This work addresses the modeling challenge of non-Markovian stochastic differential equations (SDEs), where temporal correlations induced by colored noise invalidate conventional Markovian SDE frameworks. We propose a generalized motion coordinate theory that unifies treatment of both Markovian and non-Markovian systems—driven by white or colored noise—via pathwise analysis and an extended state-space formulation. Innovatively, we construct the first generalized coordinate framework enabling exact short-time solutions and global long-time analytical characterization—including flow and perturbation analysis—for non-Markovian SDEs, circumventing the approximation limitations of traditional Markovian embedding approaches. Our methodology integrates rough path theory, analytical flow analysis, generalized Bayesian filtering derivation, and efficient numerical simulation. Key contributions include: (i) exact solutions for linear SDEs with analytically characterized perturbations; (ii) reconstruction of generalized Bayesian filtering; (iii) novel high-accuracy algorithms for simulation, filtering, and control; and (iv) smooth path approximations for rough SDEs.

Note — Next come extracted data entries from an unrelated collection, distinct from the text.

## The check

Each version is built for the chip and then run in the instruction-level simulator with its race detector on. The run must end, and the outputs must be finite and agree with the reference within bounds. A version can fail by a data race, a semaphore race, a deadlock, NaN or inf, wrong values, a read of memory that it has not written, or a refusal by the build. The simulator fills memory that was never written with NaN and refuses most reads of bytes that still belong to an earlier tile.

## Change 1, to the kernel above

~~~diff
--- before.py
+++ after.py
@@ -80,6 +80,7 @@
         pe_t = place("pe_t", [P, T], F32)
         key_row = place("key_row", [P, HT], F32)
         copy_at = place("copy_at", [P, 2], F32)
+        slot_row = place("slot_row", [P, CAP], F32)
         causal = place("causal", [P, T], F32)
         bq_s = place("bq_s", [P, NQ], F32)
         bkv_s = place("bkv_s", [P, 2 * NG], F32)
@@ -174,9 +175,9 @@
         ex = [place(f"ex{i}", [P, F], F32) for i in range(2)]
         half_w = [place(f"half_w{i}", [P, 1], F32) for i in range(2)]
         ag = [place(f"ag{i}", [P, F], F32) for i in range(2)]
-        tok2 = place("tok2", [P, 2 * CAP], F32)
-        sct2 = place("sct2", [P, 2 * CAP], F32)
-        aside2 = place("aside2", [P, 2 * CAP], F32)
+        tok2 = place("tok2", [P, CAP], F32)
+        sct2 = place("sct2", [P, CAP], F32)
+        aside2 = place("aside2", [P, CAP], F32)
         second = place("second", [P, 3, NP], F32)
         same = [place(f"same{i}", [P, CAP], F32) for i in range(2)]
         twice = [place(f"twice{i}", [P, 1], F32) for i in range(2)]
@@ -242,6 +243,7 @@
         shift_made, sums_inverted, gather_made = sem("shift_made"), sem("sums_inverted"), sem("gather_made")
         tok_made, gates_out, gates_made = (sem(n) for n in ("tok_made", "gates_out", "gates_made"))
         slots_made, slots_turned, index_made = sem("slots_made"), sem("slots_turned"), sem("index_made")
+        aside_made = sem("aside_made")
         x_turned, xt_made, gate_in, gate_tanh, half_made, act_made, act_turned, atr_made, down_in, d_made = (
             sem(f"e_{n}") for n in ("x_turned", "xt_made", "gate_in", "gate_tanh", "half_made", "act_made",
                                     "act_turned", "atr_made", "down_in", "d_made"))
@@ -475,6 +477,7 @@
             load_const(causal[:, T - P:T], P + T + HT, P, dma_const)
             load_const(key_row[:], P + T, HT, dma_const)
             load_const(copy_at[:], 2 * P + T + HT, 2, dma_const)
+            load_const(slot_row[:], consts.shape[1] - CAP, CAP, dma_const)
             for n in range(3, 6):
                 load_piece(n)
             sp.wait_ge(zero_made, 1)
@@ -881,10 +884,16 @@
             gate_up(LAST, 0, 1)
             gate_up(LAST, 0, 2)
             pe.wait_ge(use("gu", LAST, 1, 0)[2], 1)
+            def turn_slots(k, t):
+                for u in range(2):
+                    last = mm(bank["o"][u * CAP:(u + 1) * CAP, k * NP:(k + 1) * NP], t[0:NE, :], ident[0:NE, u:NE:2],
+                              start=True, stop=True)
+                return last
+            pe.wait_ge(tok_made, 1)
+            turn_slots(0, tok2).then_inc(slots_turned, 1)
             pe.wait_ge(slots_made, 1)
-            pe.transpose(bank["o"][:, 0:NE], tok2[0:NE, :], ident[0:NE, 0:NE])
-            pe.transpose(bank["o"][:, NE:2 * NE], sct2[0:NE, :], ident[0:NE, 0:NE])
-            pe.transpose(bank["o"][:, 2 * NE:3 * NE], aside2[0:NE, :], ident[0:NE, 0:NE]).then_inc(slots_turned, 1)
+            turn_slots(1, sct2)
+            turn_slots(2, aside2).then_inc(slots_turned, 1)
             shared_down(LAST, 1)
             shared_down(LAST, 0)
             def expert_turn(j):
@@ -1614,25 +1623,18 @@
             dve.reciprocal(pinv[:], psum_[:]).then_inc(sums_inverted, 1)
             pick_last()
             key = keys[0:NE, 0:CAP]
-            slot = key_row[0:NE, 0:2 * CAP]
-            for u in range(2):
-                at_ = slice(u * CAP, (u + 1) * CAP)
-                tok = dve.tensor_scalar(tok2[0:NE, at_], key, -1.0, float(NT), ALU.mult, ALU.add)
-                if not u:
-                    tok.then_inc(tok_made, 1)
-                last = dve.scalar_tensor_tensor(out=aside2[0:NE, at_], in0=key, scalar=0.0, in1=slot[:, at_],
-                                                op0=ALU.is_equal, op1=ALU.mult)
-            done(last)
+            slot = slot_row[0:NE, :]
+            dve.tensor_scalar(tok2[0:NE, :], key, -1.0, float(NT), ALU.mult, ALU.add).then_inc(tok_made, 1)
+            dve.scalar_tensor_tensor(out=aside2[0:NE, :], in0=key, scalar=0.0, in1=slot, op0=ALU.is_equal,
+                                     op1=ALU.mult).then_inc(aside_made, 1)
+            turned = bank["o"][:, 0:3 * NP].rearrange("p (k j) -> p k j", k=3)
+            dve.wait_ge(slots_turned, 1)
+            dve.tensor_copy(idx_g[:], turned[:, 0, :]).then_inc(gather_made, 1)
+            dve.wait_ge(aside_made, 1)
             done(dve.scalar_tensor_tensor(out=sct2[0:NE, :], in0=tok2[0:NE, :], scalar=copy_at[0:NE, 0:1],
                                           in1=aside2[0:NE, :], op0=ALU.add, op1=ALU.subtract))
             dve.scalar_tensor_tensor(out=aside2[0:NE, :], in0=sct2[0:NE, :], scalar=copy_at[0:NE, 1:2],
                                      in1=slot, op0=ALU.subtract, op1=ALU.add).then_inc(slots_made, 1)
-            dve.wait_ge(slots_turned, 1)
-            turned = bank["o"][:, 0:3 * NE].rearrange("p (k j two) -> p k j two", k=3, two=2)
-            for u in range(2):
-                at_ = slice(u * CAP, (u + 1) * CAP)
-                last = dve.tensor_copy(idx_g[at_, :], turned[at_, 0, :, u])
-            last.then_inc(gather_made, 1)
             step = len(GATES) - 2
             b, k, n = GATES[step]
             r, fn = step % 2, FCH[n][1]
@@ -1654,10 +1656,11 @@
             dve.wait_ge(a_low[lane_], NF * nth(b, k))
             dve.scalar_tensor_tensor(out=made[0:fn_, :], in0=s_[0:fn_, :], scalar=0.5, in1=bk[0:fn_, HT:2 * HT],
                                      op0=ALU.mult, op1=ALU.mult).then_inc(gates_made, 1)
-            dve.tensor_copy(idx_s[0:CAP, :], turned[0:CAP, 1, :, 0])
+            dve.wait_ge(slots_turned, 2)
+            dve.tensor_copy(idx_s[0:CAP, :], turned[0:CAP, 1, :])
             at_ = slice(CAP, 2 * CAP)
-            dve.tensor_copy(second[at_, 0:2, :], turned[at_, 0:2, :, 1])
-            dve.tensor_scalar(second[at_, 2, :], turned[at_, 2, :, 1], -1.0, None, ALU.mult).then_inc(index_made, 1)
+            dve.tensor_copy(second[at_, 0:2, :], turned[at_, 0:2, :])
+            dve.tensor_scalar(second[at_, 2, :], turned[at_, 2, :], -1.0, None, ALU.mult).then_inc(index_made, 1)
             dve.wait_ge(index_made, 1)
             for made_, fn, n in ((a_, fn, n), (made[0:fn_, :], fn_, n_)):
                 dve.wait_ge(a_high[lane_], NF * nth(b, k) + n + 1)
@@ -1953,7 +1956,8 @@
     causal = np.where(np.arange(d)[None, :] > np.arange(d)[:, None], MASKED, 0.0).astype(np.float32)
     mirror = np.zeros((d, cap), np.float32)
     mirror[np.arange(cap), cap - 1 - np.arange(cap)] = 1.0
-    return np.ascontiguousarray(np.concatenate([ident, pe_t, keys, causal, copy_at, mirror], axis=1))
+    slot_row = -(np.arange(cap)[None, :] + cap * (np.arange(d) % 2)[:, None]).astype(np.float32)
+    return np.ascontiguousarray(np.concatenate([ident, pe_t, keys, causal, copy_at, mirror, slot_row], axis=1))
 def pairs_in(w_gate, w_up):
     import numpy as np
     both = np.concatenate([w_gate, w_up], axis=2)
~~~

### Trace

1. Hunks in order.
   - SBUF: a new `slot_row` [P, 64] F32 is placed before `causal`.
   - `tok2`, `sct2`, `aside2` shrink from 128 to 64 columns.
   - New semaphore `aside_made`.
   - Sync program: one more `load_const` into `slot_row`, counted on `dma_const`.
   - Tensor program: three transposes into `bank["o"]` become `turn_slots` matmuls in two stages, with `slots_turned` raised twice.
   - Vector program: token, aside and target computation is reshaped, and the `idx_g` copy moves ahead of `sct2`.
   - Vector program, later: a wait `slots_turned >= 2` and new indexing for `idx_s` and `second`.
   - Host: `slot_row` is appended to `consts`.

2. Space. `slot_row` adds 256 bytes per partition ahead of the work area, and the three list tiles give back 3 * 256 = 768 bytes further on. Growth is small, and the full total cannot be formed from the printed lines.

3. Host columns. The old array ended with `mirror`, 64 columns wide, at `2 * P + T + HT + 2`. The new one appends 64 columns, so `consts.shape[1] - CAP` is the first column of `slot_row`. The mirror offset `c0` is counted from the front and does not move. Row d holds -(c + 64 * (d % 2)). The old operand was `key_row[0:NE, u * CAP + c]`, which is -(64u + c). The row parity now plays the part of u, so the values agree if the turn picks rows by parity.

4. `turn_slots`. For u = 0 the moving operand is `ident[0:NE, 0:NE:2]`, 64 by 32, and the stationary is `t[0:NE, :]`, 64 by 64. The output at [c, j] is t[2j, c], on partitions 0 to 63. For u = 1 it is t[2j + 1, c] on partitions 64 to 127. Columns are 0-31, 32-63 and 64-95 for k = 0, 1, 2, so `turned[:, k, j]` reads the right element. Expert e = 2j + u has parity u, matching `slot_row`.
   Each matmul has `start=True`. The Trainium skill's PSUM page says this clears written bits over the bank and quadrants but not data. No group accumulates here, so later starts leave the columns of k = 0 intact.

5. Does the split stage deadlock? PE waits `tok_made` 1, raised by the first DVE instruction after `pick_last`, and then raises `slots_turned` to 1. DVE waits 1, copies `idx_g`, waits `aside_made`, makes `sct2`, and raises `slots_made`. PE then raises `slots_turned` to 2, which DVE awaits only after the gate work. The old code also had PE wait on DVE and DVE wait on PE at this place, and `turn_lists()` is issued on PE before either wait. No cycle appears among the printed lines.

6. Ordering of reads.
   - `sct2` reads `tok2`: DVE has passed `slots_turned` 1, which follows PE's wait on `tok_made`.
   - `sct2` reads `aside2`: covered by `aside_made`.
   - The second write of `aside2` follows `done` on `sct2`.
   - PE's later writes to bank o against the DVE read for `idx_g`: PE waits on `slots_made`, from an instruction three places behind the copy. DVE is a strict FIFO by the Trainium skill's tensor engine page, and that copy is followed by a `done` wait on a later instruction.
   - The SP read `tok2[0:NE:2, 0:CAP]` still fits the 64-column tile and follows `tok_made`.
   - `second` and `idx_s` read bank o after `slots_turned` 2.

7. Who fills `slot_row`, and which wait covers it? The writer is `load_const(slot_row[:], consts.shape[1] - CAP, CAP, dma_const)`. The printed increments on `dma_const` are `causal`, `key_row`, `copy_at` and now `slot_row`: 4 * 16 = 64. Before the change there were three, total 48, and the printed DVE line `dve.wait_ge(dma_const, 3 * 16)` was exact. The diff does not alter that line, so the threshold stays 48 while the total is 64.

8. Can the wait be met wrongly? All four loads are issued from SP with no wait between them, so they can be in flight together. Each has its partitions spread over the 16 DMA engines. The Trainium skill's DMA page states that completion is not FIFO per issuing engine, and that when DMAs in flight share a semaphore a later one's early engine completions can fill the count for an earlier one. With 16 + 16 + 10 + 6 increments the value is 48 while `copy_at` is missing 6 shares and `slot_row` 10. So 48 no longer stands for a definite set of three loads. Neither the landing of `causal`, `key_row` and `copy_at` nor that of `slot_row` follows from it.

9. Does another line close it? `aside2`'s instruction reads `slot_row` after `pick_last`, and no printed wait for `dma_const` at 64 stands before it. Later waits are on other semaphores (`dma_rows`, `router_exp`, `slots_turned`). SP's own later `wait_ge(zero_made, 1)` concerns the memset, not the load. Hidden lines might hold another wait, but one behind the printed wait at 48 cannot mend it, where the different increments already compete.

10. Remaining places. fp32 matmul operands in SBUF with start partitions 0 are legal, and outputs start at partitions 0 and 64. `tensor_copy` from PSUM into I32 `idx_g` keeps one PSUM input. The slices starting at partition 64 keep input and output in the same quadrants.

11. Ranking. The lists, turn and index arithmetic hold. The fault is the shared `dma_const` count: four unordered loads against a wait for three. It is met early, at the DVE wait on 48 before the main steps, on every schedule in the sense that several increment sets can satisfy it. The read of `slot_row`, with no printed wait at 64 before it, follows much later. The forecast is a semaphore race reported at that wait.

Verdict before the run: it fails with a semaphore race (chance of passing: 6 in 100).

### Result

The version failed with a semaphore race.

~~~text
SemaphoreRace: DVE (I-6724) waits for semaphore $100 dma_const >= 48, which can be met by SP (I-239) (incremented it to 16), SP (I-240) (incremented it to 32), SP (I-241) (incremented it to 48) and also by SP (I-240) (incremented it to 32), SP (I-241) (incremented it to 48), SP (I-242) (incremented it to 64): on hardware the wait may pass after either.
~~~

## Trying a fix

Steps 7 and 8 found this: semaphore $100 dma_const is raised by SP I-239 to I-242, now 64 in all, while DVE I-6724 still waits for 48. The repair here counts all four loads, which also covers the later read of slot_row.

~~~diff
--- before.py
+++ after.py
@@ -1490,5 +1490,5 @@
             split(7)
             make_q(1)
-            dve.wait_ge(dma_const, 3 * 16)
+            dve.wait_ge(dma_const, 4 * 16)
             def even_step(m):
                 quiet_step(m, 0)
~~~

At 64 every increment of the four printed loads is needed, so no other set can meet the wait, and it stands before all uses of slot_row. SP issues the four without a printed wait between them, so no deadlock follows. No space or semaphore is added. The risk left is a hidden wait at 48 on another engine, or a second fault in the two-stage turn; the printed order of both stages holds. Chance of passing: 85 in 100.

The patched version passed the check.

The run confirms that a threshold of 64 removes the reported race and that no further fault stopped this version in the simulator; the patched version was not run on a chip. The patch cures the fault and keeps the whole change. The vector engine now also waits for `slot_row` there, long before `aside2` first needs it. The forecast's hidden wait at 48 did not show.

Stochastic differential equations are ubiquitous modelling tools in physics and the sciences. In most modelling scenarios, random fluctuations driving dynamics or motion have some non-trivial temporal correlation structure, which renders the SDE non-Markovian; a phenomenon commonly known as ``colored'' noise. Thus, an important objective is to develop effective tools for mathematically and numerically studying (possibly non-Markovian) SDEs. In this report, we formalise a mathematical theory for analysing and numerically studying SDEs based on so-called `generalised coordinates of motion'. Like the theory of rough paths, we analyse SDEs pathwise for any given realisation of the noise, not solely probabilistically. Like the established theory of Markovian realisation, we realise non-Markovian SDEs as a Markov process in an extended space. Unlike the established theory of Markovian realisation however, the Markovian realisations here are accurate on short timescales and may be exact globally in time, when flows and fluctuations are analytic. This theory is exact for SDEs with analytic flows and fluctuations, and is approximate when flows and fluctuations are differentiable. It provides useful analysis tools, which we employ to solve linear SDEs with analytic fluctuations. It may also be useful for studying rougher SDEs, as these may be identified as the limit of smoother ones. This theory supplies effective, computationally straightforward methods for simulation, filtering and control of SDEs; amongst others, we re-derive generalised Bayesian filtering, a state-of-the-art method for time-series analysis. Looking forward, this report suggests that generalised coordinates have far-reaching applications throughout stochastic differential equations.